Maybe! There is a penalty if you choose to sign up for Part D after you’re Medicare-eligible. At the moment, that penalty is $35.63 for each month you did not have Part D coverage after you turned 65. In Medicare Advantage plans, Part D can be purchased as part of the package. Otherwise it’s offered as a stand-alone policy. The costs and coverage vary, but generally the initial benefit covers about 75% of the script cost while you pay the remainder. Of course, if your plan has a deductible, that’s paid out of pocket first. You may have heard of the ‘donut hole’ coverage gap in Part D. This refers to a gap in coverage where, once you reach $3,750, the percentage of coverage varies based on whether your script is brand name or generic. More comprehensive coverage then kicks back in once your Rx spending reaches $5,000. Luckily, this gap will close in 2020.
Here’s a side by side comparison of Medigap and Medicare Advantage. For both plans, you must be enrolled in Medicare A and B.
|Medigap (aka, Medicare Supplement)||Medicare Advantage (aka, Part C)|
|Sign Up Window||30 days from age 65||60 days from age 65|
|Pay Structure||Serves as secondary insurance to Medicare||Serves as primary insurance as Medicare pays your provider through the plan|
|How to get it||Sold through private insurance companies||Available when you’re first eligible for Medicare AND annually during fall enrollment.|
|Part D||Not included in the policy; can be purchased as a standalone plan.||You’re able to bundle Part D with this plan.|
|Premiums||Vary in price, usually increase with age health.||All premiums the same regardless of age, gender and health.|
|Other Costs||No co-pay costs (generally) at time of service; out of pocket max for only a couple of plans.||Co-pays due for most services; most plans have out of pocket maximums.|
|Provider Choices||You can see any provider that accepts Medicare. Might be tough to find providers that are accepting new patients in some areas.||These plans use provider networks (HMO, PPO, PFF).|
|Acceptance and Renewability||Guaranteed acceptance when first eligible for Medicare. You can renew the plan as long as you don’t lapse in premium payments.||Benefits may change annually (though not common without action from you). These plans will not accept individuals with End Stage Renal Disease (ESRD).|
|Best For…||Travelers or snowbirds who need flexibility in their provider. Those with high-cost or frequent care needs. Those who have strong ties to their doctors and need flexibility on their drug plan.||Those who can’t find a Medicare provider otherwise. Those who don’t have many health issues and see their doctor infrequently. Those who prefer a pre-packaged and simplified choice.|
When deciding which route might be right for you, a good place to start may be to ask your existing doctor(s) if they have parameters on the plans they accept. You may also have some coverage available through your employer. Oregon PERS employees, for example, often have workshops to help their Medicare-eligible employees navigate their options. Also keep in mind that Medicare Advantage plans are different depending on which county you live in. If a move is in your future, assure that your plan will follow. If you want to visit a class like the one I took with my folks, check out the SHIBA class schedule. While on their site, you can also book and free, one on one consultation to review your options. That’s the route my parents are going.
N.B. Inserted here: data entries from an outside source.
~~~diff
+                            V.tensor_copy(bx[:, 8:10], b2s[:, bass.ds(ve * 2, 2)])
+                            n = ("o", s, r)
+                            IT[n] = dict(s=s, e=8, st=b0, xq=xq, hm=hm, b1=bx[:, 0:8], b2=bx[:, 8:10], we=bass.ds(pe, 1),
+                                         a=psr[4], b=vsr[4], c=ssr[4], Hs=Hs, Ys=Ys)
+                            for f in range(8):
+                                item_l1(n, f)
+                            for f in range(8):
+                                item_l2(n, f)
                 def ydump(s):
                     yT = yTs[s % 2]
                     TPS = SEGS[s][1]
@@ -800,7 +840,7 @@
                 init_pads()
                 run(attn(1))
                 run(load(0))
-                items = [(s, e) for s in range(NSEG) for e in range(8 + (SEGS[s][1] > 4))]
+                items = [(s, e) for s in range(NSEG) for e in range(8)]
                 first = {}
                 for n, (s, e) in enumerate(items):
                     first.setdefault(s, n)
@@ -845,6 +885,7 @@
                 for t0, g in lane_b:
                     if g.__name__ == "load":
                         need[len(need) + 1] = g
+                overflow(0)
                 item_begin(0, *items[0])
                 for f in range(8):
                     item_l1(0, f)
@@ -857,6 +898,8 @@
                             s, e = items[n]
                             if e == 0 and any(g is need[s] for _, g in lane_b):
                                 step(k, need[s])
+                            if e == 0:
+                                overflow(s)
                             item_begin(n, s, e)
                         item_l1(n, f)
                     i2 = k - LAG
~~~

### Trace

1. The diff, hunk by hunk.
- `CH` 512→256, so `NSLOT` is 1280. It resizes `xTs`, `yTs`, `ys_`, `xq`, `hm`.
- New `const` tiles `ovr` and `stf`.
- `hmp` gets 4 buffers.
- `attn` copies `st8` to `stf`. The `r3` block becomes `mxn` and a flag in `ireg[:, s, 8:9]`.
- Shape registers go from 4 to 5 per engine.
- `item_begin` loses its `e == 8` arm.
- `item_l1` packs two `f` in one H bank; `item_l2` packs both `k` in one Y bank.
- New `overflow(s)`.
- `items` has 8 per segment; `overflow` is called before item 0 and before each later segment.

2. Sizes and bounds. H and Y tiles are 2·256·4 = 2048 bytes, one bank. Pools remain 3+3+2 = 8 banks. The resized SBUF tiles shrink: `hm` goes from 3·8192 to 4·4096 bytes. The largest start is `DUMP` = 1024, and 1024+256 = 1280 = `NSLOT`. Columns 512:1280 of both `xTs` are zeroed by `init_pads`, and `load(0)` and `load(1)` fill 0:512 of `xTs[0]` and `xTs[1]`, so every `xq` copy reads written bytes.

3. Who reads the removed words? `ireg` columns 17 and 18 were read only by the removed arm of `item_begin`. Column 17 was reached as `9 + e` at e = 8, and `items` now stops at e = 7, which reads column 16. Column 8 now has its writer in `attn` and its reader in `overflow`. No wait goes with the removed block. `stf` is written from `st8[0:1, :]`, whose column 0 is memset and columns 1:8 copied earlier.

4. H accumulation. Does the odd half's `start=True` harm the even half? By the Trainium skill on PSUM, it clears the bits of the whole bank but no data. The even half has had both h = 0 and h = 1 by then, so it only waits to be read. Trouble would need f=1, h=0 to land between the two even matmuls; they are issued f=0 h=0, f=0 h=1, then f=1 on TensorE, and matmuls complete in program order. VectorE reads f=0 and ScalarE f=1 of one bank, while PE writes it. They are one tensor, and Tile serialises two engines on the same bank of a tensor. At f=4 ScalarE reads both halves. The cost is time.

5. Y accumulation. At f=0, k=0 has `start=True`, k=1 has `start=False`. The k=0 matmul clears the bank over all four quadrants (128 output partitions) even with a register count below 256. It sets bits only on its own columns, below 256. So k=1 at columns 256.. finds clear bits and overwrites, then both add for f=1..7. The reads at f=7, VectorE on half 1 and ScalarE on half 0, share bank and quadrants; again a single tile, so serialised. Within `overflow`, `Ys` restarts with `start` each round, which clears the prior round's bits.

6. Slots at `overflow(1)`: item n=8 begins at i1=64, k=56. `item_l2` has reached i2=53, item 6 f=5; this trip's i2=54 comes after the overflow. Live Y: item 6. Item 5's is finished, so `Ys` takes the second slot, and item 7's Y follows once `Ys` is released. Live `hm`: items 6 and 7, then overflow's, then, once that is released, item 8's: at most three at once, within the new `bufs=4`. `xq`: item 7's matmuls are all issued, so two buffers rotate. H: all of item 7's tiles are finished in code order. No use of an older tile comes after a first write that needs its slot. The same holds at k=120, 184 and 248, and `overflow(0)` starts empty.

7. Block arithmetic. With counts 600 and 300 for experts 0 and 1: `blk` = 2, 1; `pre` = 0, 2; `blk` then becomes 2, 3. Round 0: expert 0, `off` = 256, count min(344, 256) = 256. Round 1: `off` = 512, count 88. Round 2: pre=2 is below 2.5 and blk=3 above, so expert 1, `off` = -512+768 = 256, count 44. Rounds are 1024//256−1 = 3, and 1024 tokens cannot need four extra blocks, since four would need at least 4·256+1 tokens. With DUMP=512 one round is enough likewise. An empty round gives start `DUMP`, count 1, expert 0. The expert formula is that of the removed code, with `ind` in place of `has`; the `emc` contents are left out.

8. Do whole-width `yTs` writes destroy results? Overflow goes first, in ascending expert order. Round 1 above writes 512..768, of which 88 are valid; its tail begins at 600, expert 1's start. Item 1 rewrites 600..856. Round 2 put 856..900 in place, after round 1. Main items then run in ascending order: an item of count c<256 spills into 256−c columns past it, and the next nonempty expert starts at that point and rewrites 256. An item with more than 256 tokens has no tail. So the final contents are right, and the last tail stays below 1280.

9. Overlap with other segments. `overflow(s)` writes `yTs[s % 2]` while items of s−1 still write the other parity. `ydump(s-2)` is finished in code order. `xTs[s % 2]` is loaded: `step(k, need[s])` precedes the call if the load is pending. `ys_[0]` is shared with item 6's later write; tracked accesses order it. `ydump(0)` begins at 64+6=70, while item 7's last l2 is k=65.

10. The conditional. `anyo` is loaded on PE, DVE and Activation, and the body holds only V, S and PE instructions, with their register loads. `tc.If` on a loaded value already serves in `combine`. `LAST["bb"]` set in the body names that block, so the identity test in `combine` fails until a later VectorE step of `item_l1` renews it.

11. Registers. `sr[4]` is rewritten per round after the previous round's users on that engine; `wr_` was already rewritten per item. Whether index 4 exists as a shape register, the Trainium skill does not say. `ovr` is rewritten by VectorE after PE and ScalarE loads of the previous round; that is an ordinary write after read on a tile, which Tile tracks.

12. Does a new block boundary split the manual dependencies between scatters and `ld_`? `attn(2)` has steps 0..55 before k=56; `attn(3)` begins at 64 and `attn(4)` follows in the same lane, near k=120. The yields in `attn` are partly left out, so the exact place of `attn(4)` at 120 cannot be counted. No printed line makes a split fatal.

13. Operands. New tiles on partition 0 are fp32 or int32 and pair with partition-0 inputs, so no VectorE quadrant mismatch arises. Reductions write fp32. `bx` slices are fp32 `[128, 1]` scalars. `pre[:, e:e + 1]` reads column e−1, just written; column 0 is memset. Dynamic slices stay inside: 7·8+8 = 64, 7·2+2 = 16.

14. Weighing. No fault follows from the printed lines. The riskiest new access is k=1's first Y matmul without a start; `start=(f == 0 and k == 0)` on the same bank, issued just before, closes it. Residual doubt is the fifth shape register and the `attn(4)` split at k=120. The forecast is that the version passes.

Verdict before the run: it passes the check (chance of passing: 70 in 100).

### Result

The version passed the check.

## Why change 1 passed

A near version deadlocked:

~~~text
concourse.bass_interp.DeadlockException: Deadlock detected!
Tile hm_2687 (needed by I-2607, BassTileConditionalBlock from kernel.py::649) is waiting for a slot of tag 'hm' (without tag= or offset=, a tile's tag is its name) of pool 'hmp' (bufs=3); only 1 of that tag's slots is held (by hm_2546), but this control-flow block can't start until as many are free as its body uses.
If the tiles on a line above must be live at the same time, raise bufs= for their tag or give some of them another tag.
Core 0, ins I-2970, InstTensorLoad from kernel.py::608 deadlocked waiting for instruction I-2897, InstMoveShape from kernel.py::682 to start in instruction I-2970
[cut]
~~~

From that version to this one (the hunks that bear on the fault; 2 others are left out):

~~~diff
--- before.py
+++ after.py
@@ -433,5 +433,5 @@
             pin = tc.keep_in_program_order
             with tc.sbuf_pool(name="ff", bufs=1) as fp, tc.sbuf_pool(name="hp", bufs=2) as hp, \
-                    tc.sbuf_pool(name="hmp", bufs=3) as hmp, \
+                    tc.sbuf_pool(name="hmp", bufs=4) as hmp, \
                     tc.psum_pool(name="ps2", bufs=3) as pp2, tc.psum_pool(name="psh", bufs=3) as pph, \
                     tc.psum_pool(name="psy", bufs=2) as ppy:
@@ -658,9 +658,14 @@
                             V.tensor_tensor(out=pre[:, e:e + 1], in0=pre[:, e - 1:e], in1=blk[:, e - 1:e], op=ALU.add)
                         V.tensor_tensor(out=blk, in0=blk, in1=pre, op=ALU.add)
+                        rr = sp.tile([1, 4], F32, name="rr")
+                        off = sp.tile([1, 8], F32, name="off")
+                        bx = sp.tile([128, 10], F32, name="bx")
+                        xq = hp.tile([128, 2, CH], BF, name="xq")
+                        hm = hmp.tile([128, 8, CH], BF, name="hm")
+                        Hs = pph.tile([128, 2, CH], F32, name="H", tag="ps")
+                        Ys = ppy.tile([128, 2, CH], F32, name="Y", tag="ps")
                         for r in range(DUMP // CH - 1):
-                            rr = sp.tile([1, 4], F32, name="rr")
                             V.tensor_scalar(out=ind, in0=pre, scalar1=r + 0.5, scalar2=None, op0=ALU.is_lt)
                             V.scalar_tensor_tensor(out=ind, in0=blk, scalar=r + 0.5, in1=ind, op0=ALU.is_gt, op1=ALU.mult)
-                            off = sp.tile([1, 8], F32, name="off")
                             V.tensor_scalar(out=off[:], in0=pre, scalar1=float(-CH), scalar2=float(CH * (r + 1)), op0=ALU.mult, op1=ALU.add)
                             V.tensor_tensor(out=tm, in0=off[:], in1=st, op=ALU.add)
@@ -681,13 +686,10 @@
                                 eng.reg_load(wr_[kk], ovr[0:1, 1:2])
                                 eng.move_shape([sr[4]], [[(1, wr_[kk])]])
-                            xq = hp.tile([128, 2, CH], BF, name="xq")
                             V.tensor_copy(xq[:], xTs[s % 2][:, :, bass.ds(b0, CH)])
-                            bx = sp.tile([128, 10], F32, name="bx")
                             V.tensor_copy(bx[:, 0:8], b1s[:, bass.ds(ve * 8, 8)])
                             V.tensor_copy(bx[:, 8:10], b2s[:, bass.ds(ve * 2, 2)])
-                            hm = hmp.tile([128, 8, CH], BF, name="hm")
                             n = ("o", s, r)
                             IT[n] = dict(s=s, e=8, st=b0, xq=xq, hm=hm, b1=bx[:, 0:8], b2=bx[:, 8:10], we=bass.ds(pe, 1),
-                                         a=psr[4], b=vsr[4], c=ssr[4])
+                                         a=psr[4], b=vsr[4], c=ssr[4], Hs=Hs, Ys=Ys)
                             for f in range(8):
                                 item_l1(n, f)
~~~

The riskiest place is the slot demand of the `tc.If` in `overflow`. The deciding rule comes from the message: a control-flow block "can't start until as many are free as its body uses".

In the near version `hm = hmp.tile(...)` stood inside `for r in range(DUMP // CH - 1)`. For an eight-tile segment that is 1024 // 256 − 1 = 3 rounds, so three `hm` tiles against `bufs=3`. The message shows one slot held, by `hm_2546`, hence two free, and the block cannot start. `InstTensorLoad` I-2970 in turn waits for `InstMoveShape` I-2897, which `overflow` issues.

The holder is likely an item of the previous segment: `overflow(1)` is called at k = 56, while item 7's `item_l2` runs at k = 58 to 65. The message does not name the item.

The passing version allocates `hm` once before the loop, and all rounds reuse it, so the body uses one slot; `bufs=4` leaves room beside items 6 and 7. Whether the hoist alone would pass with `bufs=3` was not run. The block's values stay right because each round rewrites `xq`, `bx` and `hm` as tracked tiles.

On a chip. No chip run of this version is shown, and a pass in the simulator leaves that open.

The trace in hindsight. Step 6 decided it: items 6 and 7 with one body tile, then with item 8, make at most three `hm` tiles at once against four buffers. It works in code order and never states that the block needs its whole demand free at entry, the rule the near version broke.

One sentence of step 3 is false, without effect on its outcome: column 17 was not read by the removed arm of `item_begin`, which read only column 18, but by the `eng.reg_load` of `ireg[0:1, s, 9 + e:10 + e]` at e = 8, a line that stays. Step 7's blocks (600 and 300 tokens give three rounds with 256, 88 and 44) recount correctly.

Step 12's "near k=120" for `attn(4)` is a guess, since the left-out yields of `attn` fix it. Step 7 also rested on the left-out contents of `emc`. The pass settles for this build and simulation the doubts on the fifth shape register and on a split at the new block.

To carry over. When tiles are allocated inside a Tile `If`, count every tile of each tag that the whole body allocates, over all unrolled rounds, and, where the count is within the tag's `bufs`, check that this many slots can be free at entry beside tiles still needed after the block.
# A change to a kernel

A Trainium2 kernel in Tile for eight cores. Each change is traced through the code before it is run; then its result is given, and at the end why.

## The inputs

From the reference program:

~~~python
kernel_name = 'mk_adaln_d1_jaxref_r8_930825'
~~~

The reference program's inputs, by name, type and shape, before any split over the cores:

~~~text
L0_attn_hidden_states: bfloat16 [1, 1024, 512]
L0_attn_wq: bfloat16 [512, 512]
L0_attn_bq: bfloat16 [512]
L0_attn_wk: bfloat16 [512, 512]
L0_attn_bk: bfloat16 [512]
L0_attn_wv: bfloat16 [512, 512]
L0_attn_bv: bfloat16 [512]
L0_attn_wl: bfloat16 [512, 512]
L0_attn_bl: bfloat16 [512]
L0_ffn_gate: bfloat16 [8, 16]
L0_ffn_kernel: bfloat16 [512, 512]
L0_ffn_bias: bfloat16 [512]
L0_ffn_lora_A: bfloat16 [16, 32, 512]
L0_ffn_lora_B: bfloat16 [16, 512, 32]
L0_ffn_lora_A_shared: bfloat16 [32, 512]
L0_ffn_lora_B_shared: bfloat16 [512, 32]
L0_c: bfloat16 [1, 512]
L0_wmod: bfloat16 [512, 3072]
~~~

Want to search for a plan that’s unique to you and your area? Click here. Prefer to talk to someone on the phone? Medicare experts are available 24/7 at 1-800-MEDICARE. Want to get a handle on plans and providers available in Oregon? Click here. If you’re feeling overwhelmed, we welcome the opportunity to help you navigate this often complex area of planning.
If you’re already signed up for Medicare, don’t forget to keep your eyes peeled for your new cards. Beginning April of this year, Medicare will begin releasing new cards that will no longer have your Social Security number on them.